**Exercise:** After finding the line that contains "what | before |", give again that line and each one following it, exactly, until the records end.

Records excerpted from a collection:
=== Begin Enclosure ===
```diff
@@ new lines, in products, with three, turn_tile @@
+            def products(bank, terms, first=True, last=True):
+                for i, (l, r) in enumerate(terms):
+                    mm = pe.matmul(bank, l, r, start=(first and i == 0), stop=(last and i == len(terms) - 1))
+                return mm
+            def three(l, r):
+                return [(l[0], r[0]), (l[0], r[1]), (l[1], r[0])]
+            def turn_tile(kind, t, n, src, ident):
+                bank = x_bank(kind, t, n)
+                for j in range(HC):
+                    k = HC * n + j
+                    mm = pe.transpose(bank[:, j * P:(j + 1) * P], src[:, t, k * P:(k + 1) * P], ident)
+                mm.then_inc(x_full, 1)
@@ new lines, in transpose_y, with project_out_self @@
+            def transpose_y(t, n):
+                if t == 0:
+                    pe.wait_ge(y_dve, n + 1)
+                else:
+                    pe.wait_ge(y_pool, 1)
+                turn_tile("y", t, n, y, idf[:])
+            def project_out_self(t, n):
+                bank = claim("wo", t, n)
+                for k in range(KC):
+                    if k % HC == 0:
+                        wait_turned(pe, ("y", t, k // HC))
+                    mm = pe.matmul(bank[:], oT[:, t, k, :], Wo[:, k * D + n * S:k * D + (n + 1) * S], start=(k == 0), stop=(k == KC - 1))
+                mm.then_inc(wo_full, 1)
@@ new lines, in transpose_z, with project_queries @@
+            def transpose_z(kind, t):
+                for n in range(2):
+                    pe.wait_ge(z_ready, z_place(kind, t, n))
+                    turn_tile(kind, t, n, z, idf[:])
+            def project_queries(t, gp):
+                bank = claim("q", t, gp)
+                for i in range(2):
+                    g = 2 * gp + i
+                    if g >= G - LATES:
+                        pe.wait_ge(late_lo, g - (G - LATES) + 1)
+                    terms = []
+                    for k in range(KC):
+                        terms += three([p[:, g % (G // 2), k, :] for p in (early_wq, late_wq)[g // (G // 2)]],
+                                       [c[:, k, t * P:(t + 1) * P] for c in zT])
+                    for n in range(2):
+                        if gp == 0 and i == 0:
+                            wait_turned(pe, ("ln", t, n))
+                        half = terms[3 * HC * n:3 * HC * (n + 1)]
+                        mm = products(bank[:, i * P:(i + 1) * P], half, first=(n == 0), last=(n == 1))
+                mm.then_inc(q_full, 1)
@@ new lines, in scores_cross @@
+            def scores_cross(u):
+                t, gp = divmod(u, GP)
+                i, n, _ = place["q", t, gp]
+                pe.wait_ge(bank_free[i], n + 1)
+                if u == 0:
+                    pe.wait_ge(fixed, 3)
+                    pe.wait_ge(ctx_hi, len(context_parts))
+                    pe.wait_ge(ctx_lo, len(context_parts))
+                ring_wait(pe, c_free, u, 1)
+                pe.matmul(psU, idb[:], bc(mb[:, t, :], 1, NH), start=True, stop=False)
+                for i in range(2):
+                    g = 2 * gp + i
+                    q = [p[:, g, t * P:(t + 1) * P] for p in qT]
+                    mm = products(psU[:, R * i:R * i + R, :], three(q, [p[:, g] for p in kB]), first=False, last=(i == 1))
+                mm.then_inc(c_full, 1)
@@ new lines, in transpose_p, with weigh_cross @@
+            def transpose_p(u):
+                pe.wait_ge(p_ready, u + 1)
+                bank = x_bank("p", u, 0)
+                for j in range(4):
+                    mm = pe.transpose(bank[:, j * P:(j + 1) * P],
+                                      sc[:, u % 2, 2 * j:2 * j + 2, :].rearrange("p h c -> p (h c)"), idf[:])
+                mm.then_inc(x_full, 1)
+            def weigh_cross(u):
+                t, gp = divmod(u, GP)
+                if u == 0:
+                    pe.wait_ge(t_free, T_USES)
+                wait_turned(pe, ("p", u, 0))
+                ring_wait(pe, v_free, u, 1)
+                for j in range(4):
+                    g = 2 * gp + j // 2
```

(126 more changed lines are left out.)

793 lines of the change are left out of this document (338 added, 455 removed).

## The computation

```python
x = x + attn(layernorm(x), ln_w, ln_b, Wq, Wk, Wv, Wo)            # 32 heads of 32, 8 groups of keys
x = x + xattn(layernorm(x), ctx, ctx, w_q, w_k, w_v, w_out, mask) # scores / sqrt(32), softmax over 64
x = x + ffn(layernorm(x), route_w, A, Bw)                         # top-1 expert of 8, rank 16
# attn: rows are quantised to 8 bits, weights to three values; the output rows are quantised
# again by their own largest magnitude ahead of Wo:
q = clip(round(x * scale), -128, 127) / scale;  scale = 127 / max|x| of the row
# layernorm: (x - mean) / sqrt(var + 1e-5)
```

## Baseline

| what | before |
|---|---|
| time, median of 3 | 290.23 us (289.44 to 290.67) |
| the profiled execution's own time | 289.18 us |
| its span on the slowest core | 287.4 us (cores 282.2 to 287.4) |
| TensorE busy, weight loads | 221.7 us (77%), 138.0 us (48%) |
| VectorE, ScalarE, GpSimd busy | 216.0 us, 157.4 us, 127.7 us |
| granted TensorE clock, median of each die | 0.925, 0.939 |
=== End Enclosure ===
**Answer to the exercise:**
| what | before |
|---|---|
| time, median of 3 | 290.23 us (289.44 to 290.67) |
| the profiled execution's own time | 289.18 us |
| its span on the slowest core | 287.4 us (cores 282.2 to 287.4) |
| TensorE busy, weight loads | 221.7 us (77%), 138.0 us (48%) |
| VectorE, ScalarE, GpSimd busy | 216.0 us, 157.4 us, 127.7 us |
| granted TensorE clock, median of each die | 0.925, 0.939 |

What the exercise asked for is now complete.